Christopher Benz, an oncologist and Buck professor, notes that N-PPG is orally bioavailable—patients can take it as a pill—and penetrates multiple tissues without producing side effects in the mouse studies conducted so far, some lasting up to six months. The compound has shown no significant adverse effects on health, activity, body weight, or organ function. Because both PH2 and PH3, another subtype of primary hyperoxaluria, depend on the same metabolic pathway to generate excess oxalate, N-PPG may eventually treat both forms of the disease. The researchers acknowledge that further pharmacokinetic and safety studies are needed before human trials can begin, and they are developing additional chemical analogs to better understand which aspects of N-PPG's action produce the kidney benefits.
What began as a casual conversation between neighbors in a shared lab space has opened a door that seemed permanently closed.

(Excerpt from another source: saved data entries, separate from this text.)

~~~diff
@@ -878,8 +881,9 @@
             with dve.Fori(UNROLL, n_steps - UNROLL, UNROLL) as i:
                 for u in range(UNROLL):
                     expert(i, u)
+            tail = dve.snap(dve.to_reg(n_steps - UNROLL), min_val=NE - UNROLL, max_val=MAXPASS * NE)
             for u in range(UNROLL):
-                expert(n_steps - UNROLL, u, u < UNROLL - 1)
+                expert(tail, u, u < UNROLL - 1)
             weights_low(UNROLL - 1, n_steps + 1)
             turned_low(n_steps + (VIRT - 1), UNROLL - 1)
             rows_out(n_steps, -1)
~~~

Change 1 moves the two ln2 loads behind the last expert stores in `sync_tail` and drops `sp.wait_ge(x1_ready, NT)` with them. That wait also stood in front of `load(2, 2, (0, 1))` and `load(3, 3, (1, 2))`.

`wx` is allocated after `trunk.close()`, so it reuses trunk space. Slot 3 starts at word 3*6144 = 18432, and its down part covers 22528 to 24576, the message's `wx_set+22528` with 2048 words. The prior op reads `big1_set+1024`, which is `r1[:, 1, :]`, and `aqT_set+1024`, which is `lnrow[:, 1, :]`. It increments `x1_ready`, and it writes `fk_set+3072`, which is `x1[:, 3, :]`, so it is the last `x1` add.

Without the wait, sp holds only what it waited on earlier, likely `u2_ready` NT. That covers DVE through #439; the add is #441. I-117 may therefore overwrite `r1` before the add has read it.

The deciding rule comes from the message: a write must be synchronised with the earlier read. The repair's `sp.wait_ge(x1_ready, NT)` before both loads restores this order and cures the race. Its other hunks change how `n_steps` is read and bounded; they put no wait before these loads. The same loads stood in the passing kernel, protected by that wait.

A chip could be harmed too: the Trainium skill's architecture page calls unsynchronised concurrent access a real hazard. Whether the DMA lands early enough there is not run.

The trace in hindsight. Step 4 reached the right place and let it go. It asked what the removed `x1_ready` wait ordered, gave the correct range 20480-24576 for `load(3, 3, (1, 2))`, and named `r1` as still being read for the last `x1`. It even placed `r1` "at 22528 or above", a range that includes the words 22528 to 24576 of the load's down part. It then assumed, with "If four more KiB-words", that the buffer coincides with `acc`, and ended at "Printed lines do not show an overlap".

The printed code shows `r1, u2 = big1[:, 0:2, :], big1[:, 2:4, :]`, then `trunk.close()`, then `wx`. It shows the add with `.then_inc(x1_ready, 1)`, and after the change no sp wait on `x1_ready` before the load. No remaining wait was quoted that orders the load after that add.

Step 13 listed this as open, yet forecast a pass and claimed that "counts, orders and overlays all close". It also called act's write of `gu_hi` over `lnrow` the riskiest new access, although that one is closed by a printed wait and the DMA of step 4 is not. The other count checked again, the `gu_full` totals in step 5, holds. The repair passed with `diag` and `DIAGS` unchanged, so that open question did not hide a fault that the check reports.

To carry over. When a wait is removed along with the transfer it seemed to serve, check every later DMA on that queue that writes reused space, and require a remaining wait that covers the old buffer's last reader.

For patients with PH2 and their families, who have watched the disease progress without recourse, the implications are profound. The discovery also speaks to something less tangible but equally important: the value of the kind of collaborative, interdisciplinary research that Benz says is rare in larger academic institutions. Scott and Ellerby were not looking for a kidney stone cure. They were simply willing to follow the data where it led, and to listen when a colleague suggested a new direction. Sometimes that is how breakthroughs happen.
Notable Quotes
What's exciting about N-PPG is that it has a dual mechanism of action—it not only inhibits the key enzyme in the pathway that generates oxalate, but it also induces mitohormesis, a beneficial stress response that strengthens mitochondrial resilience.— Lisa Ellerby, neuroscientist at Buck Institute
It's a fun collaboration and it shows what can happen when your next-door neighbor is open and receptive.— Gary Scott, senior scientist at Buck Institute
The Hearth Conversation Another angle on the story
How did two researchers studying completely different diseases end up solving a problem in nephrology?

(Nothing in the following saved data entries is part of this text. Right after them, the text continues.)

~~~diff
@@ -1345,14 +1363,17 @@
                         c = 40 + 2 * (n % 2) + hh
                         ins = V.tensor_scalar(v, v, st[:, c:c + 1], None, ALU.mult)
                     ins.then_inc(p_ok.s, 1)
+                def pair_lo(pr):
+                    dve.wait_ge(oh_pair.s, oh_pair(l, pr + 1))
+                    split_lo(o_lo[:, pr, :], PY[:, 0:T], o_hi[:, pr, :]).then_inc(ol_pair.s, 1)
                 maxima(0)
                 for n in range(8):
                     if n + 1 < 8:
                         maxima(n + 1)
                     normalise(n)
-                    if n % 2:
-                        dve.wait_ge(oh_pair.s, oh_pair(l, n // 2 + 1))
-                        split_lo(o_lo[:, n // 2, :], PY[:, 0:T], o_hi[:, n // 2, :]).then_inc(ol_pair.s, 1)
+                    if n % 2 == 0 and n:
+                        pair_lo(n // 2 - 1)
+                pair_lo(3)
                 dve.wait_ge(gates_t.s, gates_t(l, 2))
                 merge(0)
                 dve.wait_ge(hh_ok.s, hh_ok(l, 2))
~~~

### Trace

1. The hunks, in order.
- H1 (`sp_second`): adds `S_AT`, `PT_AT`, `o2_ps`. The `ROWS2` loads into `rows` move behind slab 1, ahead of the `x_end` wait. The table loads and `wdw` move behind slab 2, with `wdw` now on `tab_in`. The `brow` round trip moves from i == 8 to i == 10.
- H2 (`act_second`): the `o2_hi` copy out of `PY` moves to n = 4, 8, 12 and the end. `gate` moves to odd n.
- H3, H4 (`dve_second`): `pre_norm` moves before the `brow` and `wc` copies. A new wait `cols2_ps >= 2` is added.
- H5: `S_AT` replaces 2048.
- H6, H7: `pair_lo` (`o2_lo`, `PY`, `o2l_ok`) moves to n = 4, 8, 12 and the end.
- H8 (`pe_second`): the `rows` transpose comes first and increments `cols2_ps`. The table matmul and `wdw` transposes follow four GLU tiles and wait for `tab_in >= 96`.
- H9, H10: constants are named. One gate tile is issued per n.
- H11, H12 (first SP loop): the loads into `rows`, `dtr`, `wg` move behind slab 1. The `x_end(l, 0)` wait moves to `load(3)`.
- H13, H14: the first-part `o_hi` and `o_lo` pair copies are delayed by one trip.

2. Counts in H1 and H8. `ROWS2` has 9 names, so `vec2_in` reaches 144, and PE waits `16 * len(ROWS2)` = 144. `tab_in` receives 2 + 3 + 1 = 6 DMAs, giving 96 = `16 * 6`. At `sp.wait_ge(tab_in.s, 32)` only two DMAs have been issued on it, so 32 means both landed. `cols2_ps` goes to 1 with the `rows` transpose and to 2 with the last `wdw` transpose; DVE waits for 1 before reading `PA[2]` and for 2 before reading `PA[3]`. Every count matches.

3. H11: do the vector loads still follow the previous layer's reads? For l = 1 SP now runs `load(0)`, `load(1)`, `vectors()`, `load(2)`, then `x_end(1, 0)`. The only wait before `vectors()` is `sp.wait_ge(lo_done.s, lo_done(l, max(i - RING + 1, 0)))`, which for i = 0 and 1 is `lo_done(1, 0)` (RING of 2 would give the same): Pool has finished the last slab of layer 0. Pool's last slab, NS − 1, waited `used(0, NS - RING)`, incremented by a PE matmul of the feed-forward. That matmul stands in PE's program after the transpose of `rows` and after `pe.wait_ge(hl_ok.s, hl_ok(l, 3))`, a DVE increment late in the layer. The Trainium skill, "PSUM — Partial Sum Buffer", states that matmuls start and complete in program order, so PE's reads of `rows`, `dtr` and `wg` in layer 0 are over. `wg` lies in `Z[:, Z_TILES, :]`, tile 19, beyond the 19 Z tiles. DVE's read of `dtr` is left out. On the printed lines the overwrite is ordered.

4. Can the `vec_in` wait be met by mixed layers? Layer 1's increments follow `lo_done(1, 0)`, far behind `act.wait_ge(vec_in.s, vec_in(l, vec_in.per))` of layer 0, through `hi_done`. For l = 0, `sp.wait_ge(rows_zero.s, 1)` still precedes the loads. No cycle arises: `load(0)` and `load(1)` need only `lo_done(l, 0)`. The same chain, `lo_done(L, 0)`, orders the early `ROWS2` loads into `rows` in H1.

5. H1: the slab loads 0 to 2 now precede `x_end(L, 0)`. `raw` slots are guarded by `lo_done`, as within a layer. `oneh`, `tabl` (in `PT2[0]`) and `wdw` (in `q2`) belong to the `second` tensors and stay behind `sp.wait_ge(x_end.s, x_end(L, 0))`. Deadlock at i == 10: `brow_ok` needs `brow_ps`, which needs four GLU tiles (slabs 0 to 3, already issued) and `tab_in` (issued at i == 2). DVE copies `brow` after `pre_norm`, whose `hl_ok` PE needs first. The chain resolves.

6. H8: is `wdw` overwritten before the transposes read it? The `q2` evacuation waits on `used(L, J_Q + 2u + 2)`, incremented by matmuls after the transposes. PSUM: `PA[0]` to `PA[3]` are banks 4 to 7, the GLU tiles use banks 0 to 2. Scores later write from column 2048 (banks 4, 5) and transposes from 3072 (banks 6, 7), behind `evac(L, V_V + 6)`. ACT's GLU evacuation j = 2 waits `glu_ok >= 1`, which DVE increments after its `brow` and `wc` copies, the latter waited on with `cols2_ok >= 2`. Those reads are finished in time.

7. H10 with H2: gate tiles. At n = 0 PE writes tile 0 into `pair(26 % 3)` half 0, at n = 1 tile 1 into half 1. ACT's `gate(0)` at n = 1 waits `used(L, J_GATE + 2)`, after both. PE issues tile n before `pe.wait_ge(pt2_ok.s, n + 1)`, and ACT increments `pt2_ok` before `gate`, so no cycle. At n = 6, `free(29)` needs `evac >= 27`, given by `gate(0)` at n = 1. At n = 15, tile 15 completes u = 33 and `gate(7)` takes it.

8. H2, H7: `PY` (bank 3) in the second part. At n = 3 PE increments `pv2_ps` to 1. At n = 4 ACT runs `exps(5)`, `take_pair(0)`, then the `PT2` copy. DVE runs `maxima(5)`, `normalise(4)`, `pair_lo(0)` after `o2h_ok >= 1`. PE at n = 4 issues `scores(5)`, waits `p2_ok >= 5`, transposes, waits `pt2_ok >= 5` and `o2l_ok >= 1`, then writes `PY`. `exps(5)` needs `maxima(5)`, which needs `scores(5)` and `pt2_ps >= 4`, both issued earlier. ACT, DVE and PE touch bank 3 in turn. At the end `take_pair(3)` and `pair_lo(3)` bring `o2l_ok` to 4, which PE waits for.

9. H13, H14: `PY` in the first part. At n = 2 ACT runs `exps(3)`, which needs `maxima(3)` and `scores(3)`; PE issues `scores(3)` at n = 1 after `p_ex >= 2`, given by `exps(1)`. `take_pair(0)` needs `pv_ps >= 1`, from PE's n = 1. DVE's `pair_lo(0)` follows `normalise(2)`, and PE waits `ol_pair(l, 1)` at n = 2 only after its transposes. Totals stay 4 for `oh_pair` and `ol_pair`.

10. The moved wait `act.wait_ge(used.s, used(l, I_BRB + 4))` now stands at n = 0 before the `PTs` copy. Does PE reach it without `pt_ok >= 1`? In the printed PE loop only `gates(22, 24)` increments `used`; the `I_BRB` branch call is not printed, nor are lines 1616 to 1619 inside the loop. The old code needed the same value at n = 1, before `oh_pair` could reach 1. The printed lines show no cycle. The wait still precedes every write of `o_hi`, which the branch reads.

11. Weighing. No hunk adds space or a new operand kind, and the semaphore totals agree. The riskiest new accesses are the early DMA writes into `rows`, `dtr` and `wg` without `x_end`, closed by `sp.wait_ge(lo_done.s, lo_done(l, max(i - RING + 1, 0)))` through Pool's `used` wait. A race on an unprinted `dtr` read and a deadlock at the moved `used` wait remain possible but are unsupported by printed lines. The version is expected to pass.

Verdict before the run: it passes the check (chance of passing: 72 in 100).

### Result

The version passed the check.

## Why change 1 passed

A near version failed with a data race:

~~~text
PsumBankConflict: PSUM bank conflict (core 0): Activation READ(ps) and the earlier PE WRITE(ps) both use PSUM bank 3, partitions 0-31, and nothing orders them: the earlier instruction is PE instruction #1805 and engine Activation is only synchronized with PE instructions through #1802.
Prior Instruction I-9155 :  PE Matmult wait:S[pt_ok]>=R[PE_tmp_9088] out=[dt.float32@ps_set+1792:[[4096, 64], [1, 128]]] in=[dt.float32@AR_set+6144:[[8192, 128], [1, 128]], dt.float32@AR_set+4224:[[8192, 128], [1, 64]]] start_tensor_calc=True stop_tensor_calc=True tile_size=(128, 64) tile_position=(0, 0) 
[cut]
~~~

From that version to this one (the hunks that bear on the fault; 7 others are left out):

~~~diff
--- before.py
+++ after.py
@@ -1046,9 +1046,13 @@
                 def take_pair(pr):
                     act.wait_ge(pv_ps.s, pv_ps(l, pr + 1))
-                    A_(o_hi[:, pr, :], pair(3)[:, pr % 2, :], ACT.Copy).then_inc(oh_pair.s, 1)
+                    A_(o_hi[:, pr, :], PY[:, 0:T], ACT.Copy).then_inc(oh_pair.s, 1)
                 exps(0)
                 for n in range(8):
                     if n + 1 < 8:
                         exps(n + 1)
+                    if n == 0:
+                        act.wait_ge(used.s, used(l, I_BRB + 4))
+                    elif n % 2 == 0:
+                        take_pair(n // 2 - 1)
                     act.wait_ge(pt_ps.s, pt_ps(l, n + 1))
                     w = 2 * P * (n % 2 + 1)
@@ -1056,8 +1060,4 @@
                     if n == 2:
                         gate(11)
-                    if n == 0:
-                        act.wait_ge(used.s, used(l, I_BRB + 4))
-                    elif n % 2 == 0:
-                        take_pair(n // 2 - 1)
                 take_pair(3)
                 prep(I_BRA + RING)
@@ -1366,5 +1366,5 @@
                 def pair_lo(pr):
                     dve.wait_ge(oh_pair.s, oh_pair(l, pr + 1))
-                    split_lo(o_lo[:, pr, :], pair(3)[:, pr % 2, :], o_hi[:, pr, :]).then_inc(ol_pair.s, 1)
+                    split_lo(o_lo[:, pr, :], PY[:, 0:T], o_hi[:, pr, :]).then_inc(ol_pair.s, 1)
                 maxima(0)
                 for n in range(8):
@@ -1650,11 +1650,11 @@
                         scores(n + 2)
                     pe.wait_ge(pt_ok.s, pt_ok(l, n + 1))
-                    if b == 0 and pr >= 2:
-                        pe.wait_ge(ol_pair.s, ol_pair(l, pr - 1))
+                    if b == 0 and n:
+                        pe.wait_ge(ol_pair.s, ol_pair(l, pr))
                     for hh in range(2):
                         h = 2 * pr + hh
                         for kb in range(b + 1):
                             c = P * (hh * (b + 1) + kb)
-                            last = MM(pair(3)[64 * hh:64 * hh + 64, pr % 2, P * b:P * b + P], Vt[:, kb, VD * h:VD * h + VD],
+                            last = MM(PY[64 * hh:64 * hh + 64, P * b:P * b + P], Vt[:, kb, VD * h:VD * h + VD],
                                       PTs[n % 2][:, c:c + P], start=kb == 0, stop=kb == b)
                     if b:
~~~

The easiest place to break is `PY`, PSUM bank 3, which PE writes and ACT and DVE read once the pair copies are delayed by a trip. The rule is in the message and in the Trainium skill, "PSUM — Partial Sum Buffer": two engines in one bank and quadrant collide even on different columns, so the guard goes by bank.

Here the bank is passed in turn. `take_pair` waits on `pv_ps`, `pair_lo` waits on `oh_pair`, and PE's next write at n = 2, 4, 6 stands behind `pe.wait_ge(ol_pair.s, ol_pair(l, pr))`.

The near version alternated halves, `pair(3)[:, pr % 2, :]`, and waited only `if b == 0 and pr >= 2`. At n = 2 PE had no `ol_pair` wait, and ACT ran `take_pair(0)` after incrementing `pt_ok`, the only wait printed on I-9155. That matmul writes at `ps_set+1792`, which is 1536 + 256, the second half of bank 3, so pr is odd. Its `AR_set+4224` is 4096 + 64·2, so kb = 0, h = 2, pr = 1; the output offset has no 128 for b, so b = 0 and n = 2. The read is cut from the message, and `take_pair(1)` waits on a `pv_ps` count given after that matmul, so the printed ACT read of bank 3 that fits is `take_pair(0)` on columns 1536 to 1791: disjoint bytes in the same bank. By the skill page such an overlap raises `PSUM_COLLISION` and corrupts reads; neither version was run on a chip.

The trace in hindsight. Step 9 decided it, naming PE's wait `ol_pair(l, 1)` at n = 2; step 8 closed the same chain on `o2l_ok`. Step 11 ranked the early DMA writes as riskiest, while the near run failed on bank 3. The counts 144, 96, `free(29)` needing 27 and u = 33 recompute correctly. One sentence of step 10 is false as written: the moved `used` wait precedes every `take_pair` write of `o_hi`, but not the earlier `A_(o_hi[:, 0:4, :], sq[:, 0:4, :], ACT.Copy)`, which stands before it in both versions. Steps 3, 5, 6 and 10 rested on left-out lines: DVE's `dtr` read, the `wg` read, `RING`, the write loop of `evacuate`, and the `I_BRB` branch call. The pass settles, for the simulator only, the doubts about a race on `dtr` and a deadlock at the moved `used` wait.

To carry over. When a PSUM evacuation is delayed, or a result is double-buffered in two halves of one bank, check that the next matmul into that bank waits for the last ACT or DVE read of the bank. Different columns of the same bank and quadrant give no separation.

It was genuinely accidental. Scott was looking at N-PPG as a cancer agent and noticed it seemed to improve cell function through a stress response. He mentioned it to Ellerby, who works next door, and she asked if it might help with Huntington's disease. When it did, they started asking why—and discovered the molecule was affecting the oxalate pathway.

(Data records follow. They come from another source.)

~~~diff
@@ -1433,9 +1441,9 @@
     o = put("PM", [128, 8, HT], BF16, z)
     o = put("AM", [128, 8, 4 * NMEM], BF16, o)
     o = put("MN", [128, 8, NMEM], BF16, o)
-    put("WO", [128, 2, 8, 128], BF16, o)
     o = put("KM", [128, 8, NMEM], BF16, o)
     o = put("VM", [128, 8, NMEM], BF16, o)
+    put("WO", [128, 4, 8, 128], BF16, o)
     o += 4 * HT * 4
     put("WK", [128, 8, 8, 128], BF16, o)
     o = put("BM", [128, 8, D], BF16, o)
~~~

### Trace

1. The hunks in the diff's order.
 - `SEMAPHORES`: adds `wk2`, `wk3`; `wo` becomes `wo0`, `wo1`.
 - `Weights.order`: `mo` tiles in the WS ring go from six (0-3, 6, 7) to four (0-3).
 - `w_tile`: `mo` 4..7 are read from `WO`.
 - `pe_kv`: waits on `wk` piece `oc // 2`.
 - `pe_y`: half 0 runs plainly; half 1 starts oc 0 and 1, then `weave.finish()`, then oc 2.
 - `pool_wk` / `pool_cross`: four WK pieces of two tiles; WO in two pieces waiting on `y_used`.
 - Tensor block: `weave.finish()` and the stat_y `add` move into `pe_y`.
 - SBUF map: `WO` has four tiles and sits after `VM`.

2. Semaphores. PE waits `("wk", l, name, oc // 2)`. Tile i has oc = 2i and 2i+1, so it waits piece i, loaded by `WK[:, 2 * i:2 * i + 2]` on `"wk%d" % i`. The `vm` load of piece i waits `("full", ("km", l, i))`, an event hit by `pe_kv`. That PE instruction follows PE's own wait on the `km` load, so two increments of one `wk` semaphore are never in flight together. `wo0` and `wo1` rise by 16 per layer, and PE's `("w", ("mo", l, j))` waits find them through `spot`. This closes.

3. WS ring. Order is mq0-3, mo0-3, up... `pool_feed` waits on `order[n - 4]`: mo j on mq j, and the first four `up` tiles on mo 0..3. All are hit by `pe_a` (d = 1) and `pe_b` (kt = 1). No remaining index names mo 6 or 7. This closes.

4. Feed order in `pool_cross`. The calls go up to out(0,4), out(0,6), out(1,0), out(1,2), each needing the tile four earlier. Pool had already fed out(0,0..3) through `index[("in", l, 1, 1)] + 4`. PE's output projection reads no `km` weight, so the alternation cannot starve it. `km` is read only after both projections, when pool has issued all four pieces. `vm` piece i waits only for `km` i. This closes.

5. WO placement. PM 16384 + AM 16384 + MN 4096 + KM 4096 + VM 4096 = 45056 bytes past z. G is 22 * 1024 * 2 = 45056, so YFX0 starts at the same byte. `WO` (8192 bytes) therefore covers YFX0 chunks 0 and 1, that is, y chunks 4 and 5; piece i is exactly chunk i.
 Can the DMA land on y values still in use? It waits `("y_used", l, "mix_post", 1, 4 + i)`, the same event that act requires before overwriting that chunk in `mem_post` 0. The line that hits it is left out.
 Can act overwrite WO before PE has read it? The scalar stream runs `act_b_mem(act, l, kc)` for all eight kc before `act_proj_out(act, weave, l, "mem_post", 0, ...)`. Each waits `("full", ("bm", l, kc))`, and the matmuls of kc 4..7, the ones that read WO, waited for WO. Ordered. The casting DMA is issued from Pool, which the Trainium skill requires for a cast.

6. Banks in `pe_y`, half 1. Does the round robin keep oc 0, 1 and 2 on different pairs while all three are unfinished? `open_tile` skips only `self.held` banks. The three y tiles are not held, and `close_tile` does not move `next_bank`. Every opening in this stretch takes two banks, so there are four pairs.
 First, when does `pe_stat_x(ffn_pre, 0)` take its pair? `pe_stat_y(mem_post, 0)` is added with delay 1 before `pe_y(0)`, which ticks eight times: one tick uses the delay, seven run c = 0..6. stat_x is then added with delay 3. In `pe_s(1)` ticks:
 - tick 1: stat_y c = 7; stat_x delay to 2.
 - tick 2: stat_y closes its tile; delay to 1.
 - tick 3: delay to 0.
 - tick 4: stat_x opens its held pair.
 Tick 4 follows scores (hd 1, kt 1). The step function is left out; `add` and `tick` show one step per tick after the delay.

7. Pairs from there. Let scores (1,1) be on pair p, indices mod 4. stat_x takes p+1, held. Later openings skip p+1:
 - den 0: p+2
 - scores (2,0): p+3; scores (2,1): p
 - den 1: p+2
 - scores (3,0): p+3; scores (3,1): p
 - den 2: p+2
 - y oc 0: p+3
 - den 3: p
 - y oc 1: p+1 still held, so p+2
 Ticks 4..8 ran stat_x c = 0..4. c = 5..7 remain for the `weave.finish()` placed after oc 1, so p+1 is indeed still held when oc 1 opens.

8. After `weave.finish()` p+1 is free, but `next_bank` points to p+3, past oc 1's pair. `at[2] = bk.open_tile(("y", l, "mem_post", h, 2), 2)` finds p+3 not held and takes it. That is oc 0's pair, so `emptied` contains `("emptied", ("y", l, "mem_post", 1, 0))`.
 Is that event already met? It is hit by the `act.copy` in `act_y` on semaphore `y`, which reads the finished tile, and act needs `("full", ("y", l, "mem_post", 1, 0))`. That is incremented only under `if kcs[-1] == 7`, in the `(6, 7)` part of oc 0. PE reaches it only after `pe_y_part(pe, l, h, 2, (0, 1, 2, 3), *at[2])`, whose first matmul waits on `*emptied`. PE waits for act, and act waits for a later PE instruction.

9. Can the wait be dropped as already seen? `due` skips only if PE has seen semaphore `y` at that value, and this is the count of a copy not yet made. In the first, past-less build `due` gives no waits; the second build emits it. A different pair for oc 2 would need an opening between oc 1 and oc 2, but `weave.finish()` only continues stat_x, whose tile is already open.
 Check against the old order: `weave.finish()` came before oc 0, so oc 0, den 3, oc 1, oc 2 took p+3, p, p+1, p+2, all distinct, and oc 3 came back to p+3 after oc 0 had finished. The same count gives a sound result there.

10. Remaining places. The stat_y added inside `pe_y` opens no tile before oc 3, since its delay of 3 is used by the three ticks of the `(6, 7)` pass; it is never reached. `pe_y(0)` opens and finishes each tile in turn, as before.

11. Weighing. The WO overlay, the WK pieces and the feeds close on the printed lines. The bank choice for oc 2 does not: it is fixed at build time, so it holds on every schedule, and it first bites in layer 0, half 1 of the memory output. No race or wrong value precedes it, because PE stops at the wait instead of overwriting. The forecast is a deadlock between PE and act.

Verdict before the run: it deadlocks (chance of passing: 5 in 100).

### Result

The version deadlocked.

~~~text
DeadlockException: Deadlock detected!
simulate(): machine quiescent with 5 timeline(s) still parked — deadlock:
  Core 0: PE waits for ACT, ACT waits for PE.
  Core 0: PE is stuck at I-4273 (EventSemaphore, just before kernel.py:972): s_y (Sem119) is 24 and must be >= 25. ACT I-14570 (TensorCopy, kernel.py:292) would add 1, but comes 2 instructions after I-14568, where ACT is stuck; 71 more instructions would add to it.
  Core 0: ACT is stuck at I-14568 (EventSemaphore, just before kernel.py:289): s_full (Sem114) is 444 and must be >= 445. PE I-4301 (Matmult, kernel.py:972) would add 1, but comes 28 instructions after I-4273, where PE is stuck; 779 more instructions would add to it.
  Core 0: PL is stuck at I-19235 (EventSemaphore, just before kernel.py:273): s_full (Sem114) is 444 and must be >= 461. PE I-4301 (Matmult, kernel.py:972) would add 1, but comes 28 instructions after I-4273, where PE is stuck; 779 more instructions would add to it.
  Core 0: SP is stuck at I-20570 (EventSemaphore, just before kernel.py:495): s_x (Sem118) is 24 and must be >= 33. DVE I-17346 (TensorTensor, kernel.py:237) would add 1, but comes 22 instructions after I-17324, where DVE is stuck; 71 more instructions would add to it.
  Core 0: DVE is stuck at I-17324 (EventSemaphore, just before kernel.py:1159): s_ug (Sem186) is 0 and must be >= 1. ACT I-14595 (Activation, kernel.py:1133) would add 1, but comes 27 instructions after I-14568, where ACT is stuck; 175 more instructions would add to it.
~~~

So they weren't hunting for a kidney stone treatment at all.
Not at all. They were following a metabolic thread that appeared when they looked closely at what N-PPG was actually doing inside cells. That curiosity led them somewhere neither expected to go.
The survival difference in the mice is remarkable—15 weeks versus 24 weeks. But what does that really mean for a patient?
It means the difference between a disease that kills you in childhood or early adulthood and one that doesn't. Right now, PH2 patients have no options. They get kidney stones, progressive kidney damage, and eventually need transplants just to survive. This molecule appears to stop that cascade entirely.
You mentioned N-PPG has a dual mechanism—blocking an enzyme and triggering mitohormesis. Why does that matter?
Because it's not just removing the poison. It's also making the kidney stronger and more resistant to damage. That's why the treated mice looked completely normal, not just less sick. They had both reduced oxalate and more resilient tissues.
What happens next?
More safety studies in animals, then eventually human trials if everything checks out. But the researchers are also developing related compounds to understand which parts of N-PPG's action produce the kidney benefits. They're not stopping at one molecule.